Ansible 0.7 was codenamed "Panama" and was largely about
orchestration/deployment features and extensibility.
Ansible 0.8, appropriately, will be called "Eruption", and will take a
bit different form than previous releases. There's a good chance it
might take longer than our usual 1-month iteration.
Why?
I'm actually going to start a GUI for Ansible. While we'll take other
pull requests as this occurs, the main focus will be on this new tool,
aimed at making it easy to visualize both your ansible setup and the
history of your ansible usage. Often a UI is a bottleneck that
restricts adoption of new tools -- even very simple tools like
Ansible, and even when they aren't, they can be nice to have.

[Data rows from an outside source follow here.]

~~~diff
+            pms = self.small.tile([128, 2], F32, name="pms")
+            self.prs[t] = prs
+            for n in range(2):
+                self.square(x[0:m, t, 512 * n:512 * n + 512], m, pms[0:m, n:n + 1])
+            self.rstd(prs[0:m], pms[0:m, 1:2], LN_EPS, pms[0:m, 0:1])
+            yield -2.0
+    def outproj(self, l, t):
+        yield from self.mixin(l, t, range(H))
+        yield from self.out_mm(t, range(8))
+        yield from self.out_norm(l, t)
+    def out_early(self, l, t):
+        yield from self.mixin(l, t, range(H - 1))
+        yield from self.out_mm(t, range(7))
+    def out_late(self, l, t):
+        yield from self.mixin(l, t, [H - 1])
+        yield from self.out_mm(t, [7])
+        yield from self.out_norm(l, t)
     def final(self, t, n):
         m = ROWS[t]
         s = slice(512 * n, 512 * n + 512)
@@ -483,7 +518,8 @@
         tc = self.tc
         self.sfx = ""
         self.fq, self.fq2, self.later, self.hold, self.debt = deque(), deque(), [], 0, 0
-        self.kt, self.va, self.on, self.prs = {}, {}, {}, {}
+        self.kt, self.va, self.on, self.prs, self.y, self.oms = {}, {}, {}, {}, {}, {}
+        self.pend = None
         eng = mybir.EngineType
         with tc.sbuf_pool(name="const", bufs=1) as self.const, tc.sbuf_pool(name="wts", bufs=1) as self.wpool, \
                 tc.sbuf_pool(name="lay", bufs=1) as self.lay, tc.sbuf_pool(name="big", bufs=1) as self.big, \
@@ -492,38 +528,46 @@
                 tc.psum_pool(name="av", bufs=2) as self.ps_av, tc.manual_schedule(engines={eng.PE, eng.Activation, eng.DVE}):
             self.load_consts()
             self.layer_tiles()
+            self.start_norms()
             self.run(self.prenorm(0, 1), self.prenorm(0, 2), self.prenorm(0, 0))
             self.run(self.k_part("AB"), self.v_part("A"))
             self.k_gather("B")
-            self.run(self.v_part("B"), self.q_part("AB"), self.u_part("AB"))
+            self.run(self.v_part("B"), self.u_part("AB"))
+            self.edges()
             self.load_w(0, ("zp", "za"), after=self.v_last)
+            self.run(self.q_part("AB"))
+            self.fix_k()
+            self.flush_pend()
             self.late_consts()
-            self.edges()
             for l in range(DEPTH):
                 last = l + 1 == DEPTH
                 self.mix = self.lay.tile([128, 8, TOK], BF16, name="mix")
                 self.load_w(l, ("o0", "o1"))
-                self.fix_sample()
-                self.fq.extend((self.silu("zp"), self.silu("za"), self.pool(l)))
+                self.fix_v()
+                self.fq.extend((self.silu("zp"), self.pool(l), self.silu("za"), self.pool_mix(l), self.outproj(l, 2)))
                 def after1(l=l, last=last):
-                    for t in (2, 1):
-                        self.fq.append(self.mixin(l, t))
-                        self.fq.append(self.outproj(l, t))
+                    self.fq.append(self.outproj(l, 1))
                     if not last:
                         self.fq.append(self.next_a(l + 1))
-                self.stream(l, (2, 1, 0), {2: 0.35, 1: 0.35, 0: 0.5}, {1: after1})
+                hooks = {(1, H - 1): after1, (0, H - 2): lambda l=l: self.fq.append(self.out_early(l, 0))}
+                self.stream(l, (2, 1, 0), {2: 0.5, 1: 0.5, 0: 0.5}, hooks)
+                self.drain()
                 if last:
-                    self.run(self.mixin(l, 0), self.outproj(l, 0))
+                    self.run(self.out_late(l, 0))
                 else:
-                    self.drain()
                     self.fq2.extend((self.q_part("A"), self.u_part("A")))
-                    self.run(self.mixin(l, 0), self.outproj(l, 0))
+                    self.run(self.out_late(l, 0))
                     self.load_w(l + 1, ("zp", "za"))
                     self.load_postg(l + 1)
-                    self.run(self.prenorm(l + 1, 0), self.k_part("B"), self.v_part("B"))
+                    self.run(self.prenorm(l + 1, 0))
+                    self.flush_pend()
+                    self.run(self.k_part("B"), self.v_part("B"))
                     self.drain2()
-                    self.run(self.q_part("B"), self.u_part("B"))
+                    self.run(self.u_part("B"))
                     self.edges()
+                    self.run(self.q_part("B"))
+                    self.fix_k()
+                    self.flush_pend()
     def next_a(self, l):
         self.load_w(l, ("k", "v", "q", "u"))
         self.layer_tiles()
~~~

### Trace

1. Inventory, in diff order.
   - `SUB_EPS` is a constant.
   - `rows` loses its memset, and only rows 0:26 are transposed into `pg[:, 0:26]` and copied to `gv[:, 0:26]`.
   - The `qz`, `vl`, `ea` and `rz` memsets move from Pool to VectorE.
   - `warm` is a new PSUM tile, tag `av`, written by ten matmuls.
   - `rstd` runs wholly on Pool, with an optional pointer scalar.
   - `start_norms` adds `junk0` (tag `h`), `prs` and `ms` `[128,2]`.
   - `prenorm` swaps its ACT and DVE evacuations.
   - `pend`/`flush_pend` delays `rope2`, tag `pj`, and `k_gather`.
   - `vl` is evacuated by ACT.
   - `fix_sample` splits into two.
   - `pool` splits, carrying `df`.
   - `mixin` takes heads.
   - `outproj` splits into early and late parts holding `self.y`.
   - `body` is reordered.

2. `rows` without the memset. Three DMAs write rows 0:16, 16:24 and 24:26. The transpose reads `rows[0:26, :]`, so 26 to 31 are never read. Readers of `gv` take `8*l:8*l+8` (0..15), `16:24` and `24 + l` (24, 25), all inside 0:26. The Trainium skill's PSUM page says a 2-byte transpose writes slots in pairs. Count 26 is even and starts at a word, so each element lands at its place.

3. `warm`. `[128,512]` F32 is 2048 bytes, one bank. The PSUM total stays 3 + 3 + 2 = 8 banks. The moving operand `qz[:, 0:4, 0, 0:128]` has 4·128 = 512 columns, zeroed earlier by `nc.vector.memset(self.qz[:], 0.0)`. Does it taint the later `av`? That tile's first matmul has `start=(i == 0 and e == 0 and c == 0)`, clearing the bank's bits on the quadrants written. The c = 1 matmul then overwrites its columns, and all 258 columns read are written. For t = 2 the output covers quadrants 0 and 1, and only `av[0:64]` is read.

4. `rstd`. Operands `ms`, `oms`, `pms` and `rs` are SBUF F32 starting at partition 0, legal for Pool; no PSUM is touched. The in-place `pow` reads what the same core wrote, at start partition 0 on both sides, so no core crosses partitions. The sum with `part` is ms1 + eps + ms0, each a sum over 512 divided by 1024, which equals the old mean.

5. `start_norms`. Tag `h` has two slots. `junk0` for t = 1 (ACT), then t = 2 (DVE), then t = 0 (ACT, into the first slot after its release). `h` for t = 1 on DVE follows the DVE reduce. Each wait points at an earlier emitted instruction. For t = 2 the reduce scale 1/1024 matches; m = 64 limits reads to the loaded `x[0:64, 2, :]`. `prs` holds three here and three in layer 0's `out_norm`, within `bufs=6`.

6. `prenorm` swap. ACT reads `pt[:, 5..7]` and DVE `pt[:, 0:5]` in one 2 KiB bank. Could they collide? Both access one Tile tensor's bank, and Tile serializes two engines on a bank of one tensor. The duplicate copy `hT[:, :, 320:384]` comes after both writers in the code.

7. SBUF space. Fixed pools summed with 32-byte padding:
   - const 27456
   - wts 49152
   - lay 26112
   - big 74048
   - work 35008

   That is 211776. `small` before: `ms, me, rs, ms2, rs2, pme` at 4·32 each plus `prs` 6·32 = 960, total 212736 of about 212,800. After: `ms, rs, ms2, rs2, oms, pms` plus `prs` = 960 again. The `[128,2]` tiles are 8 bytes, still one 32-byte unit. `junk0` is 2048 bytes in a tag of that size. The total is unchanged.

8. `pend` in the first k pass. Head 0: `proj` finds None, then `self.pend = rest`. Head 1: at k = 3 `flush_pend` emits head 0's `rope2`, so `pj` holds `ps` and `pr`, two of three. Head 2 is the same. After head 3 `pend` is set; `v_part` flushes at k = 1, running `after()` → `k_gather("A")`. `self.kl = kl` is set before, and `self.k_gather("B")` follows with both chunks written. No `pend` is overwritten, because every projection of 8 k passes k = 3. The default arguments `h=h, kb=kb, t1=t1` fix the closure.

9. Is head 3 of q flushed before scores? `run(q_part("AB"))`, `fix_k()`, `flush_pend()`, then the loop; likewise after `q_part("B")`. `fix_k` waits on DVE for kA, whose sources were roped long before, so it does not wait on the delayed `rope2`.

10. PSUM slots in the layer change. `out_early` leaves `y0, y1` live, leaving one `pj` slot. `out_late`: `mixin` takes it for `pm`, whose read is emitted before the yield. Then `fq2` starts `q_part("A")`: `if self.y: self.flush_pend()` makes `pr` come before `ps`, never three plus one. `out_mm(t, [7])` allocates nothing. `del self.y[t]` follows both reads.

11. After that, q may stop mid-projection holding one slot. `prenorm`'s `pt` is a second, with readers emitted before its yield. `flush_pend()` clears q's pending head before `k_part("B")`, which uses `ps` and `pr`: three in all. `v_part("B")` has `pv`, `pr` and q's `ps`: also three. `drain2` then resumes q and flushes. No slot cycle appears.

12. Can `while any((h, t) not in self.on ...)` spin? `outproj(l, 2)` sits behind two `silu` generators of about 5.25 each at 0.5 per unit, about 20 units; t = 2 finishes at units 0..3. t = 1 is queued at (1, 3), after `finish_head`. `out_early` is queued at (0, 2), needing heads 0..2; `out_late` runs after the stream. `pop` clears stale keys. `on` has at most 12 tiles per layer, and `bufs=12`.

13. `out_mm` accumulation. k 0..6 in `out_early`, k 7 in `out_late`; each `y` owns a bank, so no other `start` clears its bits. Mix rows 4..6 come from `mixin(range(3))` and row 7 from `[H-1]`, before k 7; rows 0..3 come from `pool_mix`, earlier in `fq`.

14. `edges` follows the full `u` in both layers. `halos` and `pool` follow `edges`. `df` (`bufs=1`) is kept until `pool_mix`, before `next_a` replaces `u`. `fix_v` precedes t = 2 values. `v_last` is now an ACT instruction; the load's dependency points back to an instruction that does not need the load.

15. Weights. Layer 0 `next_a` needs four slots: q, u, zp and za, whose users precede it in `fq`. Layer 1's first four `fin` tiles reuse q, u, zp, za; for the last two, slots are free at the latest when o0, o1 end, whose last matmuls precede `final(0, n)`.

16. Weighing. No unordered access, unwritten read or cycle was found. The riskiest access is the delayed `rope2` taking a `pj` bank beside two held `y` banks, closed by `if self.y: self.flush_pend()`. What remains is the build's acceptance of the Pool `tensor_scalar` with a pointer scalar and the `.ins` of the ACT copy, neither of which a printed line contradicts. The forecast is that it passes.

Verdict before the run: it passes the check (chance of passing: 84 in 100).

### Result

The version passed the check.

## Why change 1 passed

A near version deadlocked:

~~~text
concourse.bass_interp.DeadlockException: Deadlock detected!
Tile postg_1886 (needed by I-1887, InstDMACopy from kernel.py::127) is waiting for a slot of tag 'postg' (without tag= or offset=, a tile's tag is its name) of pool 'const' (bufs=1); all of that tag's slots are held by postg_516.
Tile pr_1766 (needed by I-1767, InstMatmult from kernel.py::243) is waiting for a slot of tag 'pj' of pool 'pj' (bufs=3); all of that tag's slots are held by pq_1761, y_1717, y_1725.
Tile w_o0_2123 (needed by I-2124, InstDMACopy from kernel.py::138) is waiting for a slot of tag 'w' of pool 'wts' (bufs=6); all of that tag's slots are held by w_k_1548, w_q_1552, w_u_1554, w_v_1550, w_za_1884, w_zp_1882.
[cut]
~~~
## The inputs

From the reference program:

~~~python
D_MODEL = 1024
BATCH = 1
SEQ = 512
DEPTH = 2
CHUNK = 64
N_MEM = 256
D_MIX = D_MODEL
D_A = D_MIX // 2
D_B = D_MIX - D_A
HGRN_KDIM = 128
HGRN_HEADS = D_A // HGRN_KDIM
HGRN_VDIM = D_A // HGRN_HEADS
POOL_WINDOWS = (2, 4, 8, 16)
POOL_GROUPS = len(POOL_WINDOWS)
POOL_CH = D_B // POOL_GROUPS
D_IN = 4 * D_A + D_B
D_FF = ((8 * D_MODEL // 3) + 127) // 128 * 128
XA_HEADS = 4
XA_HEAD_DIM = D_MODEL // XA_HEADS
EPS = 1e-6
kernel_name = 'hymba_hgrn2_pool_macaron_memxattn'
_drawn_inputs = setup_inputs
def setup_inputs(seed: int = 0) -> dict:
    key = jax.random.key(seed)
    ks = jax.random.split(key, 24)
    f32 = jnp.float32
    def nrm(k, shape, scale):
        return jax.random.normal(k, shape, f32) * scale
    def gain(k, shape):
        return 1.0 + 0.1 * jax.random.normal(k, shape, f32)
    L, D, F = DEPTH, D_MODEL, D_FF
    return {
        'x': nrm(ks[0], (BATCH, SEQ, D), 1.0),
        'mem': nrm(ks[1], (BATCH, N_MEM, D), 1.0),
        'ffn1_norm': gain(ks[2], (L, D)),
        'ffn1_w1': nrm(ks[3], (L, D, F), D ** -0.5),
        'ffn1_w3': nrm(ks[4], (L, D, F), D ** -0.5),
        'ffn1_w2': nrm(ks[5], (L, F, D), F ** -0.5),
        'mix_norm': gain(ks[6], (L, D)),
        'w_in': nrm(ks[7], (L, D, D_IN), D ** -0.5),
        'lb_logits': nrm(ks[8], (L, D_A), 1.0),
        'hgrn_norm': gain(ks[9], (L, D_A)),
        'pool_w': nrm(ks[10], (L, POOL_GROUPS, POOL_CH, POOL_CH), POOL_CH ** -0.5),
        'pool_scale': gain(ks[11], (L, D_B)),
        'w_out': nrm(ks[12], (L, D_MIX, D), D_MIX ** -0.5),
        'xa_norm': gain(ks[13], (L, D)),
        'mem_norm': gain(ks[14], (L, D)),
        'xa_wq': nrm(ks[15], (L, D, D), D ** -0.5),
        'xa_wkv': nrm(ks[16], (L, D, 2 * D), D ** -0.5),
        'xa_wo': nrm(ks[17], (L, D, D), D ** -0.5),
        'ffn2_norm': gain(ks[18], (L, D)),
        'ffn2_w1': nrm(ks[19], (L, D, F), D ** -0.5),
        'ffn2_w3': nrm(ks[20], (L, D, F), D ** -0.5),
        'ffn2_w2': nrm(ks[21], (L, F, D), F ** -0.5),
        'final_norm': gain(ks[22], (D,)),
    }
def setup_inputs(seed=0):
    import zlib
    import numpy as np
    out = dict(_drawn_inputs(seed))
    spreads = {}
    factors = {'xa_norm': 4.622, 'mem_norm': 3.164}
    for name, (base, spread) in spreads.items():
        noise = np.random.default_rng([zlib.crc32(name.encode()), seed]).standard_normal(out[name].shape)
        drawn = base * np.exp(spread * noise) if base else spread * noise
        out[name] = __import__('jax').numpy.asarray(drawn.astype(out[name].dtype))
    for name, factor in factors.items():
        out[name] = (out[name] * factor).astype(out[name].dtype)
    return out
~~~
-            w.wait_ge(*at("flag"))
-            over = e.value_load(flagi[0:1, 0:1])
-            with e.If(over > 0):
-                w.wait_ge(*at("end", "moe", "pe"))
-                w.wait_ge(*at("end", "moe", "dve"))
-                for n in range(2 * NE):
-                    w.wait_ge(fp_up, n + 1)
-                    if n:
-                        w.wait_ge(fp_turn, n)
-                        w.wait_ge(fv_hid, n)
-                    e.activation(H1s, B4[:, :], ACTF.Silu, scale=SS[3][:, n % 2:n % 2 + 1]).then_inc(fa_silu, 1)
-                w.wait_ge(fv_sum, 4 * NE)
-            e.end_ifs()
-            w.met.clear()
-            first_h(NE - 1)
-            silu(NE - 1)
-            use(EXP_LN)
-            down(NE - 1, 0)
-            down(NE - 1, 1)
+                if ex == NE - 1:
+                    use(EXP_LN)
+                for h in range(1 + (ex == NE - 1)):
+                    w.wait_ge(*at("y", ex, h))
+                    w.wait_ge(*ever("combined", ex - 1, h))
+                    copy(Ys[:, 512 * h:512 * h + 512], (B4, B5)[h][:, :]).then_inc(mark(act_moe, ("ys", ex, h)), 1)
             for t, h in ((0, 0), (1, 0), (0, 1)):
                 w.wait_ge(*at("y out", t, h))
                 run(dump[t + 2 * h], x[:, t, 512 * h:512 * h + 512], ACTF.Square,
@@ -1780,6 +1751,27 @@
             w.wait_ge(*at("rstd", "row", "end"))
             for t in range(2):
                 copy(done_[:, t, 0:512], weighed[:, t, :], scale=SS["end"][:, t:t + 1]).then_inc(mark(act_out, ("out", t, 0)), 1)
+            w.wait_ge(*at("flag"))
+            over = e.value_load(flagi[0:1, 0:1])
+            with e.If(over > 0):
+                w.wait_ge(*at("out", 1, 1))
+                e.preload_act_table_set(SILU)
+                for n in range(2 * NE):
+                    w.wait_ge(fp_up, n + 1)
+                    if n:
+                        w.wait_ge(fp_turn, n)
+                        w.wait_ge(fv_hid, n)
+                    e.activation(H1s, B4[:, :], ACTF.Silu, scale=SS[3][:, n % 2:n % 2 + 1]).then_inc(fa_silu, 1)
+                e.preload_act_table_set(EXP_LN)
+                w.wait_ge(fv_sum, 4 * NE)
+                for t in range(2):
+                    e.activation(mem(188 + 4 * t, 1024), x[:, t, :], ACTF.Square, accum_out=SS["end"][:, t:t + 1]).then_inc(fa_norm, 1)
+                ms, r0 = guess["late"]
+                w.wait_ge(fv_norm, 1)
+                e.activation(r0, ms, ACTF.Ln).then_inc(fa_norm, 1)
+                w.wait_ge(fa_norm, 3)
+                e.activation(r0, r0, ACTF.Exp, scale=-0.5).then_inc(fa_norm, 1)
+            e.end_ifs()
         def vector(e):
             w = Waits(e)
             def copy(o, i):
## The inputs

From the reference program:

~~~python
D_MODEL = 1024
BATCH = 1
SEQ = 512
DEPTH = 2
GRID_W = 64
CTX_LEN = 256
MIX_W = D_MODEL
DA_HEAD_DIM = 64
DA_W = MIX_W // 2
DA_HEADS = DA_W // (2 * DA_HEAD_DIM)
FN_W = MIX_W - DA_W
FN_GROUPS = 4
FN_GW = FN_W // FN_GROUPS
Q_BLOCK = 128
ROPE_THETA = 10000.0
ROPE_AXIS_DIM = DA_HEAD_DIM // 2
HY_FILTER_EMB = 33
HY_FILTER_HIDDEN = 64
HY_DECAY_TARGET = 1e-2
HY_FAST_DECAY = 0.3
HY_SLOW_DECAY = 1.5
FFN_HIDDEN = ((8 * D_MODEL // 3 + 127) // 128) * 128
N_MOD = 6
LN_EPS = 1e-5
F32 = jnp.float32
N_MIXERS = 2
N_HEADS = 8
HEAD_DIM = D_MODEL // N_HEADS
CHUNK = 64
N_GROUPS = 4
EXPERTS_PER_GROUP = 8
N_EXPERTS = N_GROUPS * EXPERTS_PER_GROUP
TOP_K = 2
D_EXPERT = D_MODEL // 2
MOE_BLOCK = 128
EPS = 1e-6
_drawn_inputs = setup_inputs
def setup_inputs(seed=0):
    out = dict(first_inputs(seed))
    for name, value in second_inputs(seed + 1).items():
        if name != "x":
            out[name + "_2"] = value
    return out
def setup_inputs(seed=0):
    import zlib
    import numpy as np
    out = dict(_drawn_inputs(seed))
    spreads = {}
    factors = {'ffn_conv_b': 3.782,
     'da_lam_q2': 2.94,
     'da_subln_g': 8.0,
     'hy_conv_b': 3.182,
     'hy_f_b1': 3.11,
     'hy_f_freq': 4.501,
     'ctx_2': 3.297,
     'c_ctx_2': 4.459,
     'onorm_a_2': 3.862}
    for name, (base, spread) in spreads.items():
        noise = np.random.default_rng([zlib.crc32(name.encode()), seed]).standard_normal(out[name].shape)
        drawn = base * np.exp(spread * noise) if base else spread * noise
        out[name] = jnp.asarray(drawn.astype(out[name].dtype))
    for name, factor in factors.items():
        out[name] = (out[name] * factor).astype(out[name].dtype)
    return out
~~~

I'm
certainly more of a visual learner and I'd love to be able to explore
my inventory and playbooks in different ways.
Features will include:
* Beautiful web design that makes you want to lick your screen
* Add groups and subgroups, edit group and host variables, add hosts
to groups, etc
* View the results of previous playbook runs
* See a very easy dashboard of what nodes in your infrastructure have problems
* Look at shiny charts and graphs
* Trigger your playbook executions -- probably a future release and not in 0.8
* Team oriented management -- Take comments about your groups, hosts,
and playbook executions
* Do it all via REST or the UI -- the UI will only speak via REST
* ansible integration implemented via multiple plugins, rather than
any modifications on ansible-core
This will be a seperate project, not required for ansible usage, and
will be delivered along with a couple of ansible plugins
for wiring it up.
Technology choices -- Python and Javascript:
* Microframework -- Flask -- http://flask.pocoo.org/ seems to be the new hotness
* DB layer -- PostgreSQL -- we need to assume untrusted local clients,
so NoSQL options are unfortunately out
* UI layer -- Foundation -- Probably trying out
http://foundation.zurb.com/, Twitter Bootstrap if that doesn't work
out
* Protocol -- JSON/REST only
If I can get away with it, the web application will be essentially
purely DHTML and not use any templating engines, so literally
everything will be driven through the REST API.
Comments, questions, and ideas are all welcome.